Eine Antwort könnte lauten: Die fahren einfach mit dem Nahverkehrszug und steigen dann eben ein paar Mal mehr um und schauen etwas länger aus dem Zugfenster. Oder sie suchen sich eine Mitfahrgelegenheit und quetschen sich mit drei oder vier weiteren (fremden) Personen in ein Auto. Für manche dürfte auch das Flugzeug eine Alternative sein, denn hier reicht bei einem Inlandsflug ein Mund-Nasen-Schutz aus – im Flugzeug scheint das Infektionsrisiko geringer als im InterCity zu sein (dies, es sei mir als Randbemerkung gestattet, vielleicht ein Hinweis darauf, dass die DSB ihre InterCity-Züge dringend mit einer Klimaanlage vergleichbar mit der in Flugzeugen austauschen sollte).

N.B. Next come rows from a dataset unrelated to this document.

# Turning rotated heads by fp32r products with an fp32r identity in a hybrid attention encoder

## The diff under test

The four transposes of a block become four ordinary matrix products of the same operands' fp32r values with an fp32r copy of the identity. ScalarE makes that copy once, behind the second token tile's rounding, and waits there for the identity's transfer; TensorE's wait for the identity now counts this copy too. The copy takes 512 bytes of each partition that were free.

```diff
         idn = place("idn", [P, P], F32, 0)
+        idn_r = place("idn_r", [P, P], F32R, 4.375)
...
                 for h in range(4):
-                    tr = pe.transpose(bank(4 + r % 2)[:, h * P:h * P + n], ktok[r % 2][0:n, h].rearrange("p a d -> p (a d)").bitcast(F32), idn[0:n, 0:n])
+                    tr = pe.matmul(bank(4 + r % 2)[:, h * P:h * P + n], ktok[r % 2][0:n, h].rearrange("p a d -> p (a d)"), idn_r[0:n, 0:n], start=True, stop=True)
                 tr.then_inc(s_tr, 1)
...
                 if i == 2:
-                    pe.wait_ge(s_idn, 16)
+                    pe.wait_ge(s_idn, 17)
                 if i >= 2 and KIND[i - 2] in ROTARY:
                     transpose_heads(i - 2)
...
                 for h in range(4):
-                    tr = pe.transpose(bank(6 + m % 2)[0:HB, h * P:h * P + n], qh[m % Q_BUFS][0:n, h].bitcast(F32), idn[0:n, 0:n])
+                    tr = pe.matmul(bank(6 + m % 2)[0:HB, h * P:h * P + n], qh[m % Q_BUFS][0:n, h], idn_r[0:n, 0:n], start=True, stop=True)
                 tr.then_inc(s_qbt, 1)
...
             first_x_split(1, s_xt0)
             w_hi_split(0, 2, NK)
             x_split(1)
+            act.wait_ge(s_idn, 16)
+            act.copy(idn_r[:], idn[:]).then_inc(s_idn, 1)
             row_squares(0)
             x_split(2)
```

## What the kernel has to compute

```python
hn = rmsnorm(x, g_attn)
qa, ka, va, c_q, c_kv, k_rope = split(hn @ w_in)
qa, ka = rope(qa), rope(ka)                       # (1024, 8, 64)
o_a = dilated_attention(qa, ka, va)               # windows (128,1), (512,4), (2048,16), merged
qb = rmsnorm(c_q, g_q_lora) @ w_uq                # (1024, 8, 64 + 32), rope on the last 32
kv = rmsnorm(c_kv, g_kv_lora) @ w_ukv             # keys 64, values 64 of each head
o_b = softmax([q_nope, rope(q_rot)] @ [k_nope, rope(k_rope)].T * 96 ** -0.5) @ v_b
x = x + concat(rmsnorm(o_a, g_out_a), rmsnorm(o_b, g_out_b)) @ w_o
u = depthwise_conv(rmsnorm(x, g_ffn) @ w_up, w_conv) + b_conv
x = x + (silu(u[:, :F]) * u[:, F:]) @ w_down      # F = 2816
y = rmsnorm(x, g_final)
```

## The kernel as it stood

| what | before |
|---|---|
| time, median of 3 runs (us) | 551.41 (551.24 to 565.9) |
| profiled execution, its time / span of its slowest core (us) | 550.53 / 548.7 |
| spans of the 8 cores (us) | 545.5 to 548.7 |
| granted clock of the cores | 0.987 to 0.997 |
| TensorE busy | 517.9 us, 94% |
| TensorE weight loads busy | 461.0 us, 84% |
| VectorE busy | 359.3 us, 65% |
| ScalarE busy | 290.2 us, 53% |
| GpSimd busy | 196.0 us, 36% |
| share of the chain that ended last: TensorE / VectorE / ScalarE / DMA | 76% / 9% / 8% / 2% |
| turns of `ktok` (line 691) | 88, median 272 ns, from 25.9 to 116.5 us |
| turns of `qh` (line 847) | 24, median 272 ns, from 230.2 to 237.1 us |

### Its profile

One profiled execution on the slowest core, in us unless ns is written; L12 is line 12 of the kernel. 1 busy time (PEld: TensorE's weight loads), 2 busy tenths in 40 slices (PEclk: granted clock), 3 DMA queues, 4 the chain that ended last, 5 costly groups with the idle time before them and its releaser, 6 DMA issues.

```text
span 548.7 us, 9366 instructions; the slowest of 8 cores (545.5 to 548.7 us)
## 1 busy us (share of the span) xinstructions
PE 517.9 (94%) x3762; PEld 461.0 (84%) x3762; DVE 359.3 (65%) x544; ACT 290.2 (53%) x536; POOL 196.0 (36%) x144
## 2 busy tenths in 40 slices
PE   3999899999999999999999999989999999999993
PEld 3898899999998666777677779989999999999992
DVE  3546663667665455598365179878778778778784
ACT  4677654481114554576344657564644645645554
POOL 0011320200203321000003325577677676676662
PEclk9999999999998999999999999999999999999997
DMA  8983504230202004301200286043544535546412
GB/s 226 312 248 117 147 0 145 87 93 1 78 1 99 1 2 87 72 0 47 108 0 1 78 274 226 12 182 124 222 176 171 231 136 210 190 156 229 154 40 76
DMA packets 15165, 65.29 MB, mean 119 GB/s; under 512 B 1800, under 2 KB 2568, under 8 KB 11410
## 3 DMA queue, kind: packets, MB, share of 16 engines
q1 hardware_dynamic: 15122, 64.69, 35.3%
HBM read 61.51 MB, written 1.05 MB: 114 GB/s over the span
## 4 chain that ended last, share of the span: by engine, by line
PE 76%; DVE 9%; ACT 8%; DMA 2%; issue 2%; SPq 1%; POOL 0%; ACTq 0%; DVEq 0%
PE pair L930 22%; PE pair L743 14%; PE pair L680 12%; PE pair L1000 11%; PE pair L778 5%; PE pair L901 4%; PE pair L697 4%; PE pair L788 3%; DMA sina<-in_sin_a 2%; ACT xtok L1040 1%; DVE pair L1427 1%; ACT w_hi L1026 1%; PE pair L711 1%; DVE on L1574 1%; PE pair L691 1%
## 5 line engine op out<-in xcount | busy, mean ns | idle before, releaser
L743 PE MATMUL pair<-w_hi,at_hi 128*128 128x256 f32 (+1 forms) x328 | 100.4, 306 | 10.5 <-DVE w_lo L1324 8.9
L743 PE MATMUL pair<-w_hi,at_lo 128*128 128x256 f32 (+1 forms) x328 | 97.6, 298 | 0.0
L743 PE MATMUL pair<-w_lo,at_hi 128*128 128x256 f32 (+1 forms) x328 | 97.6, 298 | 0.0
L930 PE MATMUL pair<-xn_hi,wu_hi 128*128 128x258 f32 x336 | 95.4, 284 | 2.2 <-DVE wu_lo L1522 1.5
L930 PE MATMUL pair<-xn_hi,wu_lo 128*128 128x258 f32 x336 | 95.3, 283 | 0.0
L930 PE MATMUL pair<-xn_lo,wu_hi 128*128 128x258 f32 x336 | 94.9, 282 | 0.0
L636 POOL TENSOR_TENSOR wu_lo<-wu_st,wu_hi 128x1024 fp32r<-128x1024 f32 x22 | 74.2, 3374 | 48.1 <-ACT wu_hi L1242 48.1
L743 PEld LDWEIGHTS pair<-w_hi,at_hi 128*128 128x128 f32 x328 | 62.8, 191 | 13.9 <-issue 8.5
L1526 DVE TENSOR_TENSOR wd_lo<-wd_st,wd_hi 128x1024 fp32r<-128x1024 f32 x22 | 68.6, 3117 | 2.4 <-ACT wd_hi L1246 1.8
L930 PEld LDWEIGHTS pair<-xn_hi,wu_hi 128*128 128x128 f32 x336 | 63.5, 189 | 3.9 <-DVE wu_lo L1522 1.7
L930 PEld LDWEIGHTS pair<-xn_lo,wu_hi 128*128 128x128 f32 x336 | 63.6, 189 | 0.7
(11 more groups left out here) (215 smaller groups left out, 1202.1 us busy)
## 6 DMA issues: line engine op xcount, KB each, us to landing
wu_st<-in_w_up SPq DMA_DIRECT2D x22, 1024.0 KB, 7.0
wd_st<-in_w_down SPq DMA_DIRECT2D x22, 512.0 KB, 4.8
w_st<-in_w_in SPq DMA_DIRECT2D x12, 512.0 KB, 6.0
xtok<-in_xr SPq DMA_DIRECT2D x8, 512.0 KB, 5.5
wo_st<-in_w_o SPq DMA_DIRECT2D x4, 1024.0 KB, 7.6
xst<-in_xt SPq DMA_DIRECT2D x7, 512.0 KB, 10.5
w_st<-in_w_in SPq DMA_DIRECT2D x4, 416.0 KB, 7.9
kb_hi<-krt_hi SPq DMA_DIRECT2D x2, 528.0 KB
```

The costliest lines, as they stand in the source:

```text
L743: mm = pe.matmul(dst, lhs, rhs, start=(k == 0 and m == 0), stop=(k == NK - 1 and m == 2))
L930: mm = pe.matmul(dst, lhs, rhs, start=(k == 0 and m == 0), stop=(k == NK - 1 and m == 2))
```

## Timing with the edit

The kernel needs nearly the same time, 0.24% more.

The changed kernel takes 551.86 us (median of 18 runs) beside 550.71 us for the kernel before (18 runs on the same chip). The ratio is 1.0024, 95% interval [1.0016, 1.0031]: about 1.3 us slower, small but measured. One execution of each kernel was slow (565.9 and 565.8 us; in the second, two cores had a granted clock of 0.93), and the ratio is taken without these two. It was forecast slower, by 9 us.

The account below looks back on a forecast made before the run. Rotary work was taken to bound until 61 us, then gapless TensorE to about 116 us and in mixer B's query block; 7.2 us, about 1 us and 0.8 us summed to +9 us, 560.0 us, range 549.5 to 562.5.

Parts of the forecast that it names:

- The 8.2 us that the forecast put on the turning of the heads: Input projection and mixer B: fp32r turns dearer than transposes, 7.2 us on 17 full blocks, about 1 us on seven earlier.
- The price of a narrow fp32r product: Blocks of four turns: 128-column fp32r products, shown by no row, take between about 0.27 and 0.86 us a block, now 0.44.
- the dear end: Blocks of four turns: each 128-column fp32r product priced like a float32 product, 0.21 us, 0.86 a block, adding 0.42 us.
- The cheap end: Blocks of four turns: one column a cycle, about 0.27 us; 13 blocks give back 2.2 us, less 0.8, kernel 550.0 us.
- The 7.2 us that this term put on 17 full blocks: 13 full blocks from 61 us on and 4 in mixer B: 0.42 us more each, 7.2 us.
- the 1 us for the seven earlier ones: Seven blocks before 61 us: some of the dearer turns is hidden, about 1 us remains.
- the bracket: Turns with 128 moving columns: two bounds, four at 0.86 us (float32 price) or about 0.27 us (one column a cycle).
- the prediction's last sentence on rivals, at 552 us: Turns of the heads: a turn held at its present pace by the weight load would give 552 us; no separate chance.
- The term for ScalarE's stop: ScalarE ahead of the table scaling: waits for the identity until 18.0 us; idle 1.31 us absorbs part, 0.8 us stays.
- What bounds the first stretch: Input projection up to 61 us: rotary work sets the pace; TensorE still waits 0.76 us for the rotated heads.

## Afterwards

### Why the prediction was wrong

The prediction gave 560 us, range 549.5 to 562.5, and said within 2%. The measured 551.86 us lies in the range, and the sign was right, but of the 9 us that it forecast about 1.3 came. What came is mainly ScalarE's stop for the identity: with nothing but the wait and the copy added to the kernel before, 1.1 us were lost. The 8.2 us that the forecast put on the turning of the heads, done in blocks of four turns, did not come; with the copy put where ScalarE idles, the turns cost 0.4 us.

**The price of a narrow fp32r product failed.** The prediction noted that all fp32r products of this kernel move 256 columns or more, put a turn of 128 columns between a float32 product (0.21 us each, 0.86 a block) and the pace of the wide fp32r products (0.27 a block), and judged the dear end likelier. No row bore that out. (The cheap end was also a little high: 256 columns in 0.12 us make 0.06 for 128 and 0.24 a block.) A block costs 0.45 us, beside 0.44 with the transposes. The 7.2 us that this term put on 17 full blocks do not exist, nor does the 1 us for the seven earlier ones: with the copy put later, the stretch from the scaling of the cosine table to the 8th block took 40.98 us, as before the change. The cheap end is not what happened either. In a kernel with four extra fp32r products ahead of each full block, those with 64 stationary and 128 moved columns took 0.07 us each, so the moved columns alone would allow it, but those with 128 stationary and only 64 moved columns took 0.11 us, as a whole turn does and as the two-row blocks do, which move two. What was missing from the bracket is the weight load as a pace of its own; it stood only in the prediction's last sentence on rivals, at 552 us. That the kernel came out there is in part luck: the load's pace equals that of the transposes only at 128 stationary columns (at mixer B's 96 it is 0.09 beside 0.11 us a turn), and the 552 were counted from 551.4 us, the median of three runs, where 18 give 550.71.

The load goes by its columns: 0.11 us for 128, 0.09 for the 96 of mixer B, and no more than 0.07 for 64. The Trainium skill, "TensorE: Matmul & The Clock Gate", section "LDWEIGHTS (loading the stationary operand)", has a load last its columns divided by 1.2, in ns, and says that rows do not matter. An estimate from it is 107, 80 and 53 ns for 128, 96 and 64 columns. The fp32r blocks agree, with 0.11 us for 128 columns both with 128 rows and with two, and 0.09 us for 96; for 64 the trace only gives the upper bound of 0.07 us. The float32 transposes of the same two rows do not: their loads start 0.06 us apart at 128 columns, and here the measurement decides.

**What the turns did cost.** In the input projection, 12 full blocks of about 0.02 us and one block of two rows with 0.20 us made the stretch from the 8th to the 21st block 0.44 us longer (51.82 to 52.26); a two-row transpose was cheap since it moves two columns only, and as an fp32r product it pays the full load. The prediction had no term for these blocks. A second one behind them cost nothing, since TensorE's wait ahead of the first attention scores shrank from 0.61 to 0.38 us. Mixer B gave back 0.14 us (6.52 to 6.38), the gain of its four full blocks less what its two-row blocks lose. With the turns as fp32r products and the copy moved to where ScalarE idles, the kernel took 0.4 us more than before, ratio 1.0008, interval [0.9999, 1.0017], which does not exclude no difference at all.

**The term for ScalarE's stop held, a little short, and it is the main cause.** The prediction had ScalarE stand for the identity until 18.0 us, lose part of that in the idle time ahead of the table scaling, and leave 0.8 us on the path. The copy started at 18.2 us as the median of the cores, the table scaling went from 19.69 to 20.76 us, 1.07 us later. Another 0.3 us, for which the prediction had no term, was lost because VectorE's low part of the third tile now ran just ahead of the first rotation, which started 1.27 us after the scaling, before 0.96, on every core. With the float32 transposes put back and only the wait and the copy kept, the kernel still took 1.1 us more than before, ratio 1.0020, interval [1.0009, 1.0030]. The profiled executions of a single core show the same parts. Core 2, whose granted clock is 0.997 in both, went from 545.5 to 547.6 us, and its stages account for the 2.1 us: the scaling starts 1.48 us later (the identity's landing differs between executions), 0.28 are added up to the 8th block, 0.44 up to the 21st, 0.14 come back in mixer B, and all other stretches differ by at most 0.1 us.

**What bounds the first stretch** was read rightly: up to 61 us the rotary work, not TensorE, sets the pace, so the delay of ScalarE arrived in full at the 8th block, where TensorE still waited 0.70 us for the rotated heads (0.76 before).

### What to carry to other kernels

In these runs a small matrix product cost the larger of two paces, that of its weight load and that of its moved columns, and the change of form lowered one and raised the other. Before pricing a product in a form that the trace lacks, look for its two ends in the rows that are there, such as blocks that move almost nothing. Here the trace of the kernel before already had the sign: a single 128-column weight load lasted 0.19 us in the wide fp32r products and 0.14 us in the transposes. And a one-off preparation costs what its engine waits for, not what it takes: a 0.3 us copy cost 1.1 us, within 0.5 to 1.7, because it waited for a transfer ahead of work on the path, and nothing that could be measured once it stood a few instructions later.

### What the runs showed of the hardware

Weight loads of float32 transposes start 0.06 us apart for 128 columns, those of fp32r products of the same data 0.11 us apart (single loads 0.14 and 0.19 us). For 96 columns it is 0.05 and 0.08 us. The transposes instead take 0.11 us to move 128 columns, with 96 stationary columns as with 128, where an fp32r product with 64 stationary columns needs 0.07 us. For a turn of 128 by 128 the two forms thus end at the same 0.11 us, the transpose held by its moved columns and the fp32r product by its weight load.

Bei den Radikalen will man nun Gesundheitsminister Heunicke zur Rede stellen, und auch bei der Dänischen Volkspartei will man Änderungen, sodass die Menschen über Weihnachten in jedem Falle mit dem InterCity reisen können.

Was soll all das Geschrei, mag sich hier mancher fragen?

Schließlich ist nur ein vergleichsweise geringer Teil der Bevölkerung betroffen. Und der muss dann eben einfach mal zu Hause bleiben, denn Maßnahmen, die zum Schutz der Ausbreitung des Coronavirus beitragen, sind nun einmal notwendig.

Ja, nur sollten sie gerne nachvollziehbar sein. Aus Engelbrechts Begründung, dass der Weihnachtsverkehr in Gefahr sei, könnte sonst die Befürchtung erwachsen, dass irgendwann die Akzeptanz der Corona-Maßnahmen insgesamt in Gefahr ist. Und damit wäre nun wirklich niemandem gedient.